Arquivos e pesquisa de documentos nem sempre acessíveis têm vindo à tona, nos últimos anos, graças à democratização da informação e de ciclos aparentemente democráticos. Graças à convivência entre diferentes classes e grupos sociais e de historiadores e pesquisadores, tornou-se possível perceber como a história, muitas vezes, tem narrativas falhas.
Desde os anos 1960, a América Latina foi assolada por ditaduras cuja violência se diferenciou de outros movimentos políticos ou golpes de estado de camarilhas.

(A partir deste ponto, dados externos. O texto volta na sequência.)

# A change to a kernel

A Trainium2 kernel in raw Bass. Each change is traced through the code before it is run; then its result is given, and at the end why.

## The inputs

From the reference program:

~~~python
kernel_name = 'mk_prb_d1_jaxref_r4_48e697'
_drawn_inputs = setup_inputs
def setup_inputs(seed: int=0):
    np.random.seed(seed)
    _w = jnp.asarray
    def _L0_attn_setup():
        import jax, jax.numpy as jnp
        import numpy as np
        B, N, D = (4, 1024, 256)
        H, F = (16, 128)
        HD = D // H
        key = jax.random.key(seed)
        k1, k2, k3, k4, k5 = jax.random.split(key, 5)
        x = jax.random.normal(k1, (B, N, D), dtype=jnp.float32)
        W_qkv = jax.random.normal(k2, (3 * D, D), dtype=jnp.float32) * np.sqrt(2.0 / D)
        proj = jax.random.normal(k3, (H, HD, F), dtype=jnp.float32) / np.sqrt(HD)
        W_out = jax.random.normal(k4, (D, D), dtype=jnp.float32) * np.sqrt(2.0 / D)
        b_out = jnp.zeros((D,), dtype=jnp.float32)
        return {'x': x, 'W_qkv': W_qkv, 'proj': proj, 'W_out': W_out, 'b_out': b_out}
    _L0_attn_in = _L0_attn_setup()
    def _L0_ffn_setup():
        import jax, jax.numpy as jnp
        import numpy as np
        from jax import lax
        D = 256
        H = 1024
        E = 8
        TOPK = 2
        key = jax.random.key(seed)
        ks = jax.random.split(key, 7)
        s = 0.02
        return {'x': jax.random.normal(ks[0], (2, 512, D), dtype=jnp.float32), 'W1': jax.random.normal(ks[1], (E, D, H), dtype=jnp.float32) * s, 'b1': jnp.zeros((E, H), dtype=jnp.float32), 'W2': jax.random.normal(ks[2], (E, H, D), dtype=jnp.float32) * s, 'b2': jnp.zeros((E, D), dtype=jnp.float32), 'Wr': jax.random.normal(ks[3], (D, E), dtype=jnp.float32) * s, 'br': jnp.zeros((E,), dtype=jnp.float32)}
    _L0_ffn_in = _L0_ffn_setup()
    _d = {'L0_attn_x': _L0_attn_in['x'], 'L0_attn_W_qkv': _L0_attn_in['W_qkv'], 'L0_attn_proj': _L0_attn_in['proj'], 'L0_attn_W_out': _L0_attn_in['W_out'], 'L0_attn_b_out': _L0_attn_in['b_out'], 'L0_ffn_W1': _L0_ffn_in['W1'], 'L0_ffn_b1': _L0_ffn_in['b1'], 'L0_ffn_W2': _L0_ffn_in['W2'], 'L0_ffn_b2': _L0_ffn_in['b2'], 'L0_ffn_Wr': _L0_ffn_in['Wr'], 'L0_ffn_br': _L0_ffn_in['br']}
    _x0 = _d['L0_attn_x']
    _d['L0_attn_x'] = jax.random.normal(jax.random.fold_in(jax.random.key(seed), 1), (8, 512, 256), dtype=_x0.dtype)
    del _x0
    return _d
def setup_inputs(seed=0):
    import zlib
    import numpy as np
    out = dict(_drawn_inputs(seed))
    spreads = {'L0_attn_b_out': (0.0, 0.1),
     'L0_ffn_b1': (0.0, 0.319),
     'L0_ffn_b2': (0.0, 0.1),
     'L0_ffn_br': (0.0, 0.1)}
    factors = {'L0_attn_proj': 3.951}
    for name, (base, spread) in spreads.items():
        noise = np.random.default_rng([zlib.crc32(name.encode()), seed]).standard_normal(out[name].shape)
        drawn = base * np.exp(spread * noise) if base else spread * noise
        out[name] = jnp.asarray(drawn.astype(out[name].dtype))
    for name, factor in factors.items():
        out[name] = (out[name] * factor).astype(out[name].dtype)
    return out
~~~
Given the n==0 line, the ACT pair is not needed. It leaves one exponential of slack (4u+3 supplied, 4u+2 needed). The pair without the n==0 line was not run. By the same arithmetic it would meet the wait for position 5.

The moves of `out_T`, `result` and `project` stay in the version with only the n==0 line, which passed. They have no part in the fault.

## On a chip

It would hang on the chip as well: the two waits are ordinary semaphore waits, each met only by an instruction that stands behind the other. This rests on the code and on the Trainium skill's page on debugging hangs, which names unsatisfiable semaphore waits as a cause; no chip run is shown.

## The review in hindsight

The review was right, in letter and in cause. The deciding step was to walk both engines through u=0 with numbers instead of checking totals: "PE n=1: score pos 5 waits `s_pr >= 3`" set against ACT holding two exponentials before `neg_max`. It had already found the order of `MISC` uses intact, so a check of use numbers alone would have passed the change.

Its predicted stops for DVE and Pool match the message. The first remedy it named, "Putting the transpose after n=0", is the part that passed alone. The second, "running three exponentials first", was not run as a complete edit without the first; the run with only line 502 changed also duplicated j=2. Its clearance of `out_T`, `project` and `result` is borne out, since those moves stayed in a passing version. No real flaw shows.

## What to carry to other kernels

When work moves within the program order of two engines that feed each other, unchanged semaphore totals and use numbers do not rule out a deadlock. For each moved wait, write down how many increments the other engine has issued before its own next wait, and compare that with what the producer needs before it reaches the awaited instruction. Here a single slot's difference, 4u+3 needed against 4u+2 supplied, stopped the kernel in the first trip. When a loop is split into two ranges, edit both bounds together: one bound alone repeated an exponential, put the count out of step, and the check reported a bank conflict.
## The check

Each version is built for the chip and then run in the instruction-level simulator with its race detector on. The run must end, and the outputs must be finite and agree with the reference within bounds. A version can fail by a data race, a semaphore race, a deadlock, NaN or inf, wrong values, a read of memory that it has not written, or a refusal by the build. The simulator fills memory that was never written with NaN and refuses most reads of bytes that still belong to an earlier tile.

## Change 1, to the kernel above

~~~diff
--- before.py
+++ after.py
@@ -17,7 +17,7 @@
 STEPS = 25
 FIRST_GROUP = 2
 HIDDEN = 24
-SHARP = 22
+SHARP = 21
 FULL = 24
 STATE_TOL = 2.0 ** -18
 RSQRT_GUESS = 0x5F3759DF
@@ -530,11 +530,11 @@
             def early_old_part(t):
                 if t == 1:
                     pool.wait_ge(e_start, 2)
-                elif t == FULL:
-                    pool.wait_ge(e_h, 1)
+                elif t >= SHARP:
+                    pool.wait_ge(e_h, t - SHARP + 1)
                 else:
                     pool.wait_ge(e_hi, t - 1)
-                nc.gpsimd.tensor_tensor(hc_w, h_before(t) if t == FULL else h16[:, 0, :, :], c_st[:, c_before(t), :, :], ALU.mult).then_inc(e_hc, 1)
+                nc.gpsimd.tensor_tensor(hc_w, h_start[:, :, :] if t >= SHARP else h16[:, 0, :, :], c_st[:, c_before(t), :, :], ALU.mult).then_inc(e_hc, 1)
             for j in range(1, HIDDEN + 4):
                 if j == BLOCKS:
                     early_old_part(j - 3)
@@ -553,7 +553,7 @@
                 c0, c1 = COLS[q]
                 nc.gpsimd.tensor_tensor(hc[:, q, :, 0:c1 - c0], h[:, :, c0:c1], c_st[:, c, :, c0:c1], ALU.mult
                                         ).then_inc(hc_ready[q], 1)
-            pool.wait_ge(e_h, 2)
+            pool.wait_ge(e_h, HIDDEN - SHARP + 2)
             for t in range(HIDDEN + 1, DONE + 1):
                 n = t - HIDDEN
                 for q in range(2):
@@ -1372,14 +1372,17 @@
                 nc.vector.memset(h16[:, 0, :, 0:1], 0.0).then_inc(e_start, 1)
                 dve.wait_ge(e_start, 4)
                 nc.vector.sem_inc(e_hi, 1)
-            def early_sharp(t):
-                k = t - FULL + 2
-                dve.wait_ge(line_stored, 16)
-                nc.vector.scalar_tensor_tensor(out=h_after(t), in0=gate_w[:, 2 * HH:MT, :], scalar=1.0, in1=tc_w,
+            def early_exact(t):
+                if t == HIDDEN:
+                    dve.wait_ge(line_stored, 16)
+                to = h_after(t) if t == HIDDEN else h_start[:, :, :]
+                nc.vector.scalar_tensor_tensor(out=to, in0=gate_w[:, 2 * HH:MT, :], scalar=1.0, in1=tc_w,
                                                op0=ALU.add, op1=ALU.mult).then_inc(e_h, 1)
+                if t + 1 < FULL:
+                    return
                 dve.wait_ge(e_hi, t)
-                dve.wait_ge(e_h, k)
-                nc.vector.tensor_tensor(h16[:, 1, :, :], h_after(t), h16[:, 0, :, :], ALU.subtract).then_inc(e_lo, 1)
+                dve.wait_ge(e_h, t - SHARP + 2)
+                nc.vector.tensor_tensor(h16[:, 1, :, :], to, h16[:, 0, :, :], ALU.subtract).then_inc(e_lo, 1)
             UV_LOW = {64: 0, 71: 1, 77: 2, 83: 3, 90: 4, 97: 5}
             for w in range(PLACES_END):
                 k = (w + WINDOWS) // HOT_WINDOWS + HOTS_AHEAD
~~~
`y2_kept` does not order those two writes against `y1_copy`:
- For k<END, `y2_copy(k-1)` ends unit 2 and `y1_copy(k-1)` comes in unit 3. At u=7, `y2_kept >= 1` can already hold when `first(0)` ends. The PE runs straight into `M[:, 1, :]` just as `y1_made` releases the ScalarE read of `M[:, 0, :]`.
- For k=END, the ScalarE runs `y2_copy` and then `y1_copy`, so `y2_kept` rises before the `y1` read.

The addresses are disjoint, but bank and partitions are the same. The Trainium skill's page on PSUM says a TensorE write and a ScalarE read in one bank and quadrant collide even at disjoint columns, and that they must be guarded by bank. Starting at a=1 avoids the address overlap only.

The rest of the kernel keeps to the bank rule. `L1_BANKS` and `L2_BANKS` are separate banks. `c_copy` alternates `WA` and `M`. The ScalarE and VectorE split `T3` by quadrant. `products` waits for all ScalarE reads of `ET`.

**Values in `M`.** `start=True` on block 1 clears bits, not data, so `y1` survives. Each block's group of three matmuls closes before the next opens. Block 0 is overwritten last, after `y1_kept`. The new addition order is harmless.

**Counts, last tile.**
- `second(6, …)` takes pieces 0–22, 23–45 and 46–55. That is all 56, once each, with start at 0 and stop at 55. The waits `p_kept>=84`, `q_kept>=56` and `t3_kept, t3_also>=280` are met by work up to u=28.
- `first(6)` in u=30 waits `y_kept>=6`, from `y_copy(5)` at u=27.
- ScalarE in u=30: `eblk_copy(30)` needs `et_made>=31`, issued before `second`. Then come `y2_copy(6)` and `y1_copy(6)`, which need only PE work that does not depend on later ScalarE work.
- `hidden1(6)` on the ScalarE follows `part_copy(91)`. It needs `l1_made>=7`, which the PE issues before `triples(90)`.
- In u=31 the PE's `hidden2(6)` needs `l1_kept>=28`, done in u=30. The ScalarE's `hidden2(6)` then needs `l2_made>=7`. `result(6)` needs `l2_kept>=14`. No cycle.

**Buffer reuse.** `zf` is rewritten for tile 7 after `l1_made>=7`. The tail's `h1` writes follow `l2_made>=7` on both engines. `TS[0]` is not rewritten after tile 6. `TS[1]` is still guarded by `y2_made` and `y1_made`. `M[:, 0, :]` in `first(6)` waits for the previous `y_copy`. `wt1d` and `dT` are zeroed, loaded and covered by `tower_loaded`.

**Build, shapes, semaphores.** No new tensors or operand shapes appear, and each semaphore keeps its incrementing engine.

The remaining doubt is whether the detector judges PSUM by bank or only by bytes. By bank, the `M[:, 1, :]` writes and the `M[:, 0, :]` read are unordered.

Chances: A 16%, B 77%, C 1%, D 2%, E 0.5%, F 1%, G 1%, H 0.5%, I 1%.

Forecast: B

Na Argentina, Bolívia, Chile, Uruguai e Brasil houve milhares de presos políticos, dezenas de milhares de desaparecidos e assassinados e uma lógica de prática de poder baseada na intolerância e na repressão a tudo aquilo que não defendesse a propriedade privada, a família tradicional, a defesa da concentração de renda. Tratou-se de implantar um sistema caracterizado pela orgânica e sistemática destruição do livre pensamento, um modelo que parecia ter ruído há muito tempo. A comunicação sobre os fatos era censurada e poucos percebiam o que ocorria em volta.
Cinquenta anos depois desse cenário lamentável, nos restam depoimentos e documentos. Apenas a luz da “lembrança de que aquilo existiu”.
Na edição de comemoração dos seus cinco anos, por exemplo, Brasileiros publicou um longo artigo do jornalista Wagner William contendo documentos sobre a Operação Condor, uma ação clandestina que uniu militares do Cone Sul para perseguir, capturar e eliminar dissidentes políticos. Várias provas foram, então, apresentadas, uma delas pelo presidente do Movimento de Justiça e Direitos Humanos, Jair Krischke: o informe 338, de 19 de dezembro de 1970, do Adido do Exército à Embaixada do Brasil na Argentina, protocolado na Agência Central do Serviço Nacional de Informações com o número 001061, 20 de janeiro de 1971. Esse documento, relata o sequestro, em Buenos Aires, de Jefferson Cardim de Alencar Osório, militar brasileiro exilado no Uruguai, odiado pela velha guarda da ditadura brasileira.
Documentos e arquivos são temáticas de espaço por todo o mundo. Em Istambul, na Turquia, por exemplo, a instituição cultural Salt Galata foi criada em 2011, com o objetivo de pesquisar e arquivar documentos sobre a cultura, história, política e a arquitetura do império otomano e da Turquia. Parte fundamental do trabalho é focado no levantamento de documentos e depoimentos sobre o extermínio dos armênios em 1915. O material serve de base para exposições, debates e programas de comunicação. No Líbano, o Atlas Group, fundado em 1999 pelo artista Walid Raad, busca localizar, preservar, estudar e produzir material audiovisual, literatura e outros artefatos vinculados à história do país.
De certa forma, grupos como esse seguem o que filósofos e historiadores como Foucault e Agamben defendem: o contemporâneo não existe. Que o acesso real ao presente é uma indagação sobre o passado, e que a chave para a compreensão é o exercício de uma espécie de “arqueologia” a partir das interrogações que o presente projeta no passado. Essa tem sido uma metodologia que inspira especialistas de diferentes áreas do pensamento.
A artista chilena Voluspa Jarpa, nascida em 1971 em Rancagua, desenvolve há anos uma pesquisa baseada no tratamento e uso de arquivos como fonte estética, produtora de uma nova realidade, como se viu na Bienal de São Paulo, há dois anos. Atualmente no Malba – Museu de Arte Latino-Americano de Buenos Aires, com curadoria de Agustín Péres Rubio, diretor criativo do museu, a mostra Em Nuestra Pequeña Región de por Acá reúne vários trabalhos criados a partir de documentos do Serviço de Inteligência dos EUA, no período entre 1948 e 1994, centrados na figura de 47 líderes latino-americanos que ocuparam lugares determinantes em seus países e que foram assassinados ou desapareceram em circunstâncias não esclarecidas. Na opinião de Péres Rubio, na obra de Jarpa o ato de investigação e o ato artístico são um só. A história fala através das peças.
A rigor, num momento em que se convive com uma guinada social e política obscurantista, o esfacelamento dos partidos de esquerda e dos movimentos democráticos, uma guinada a comportamentos fascistoides, mergulhar nos documentos, na história política e revelar a memória entrelaçando diversas áreas do conhecimento pode nos proporcionar uma pausa para reflexão.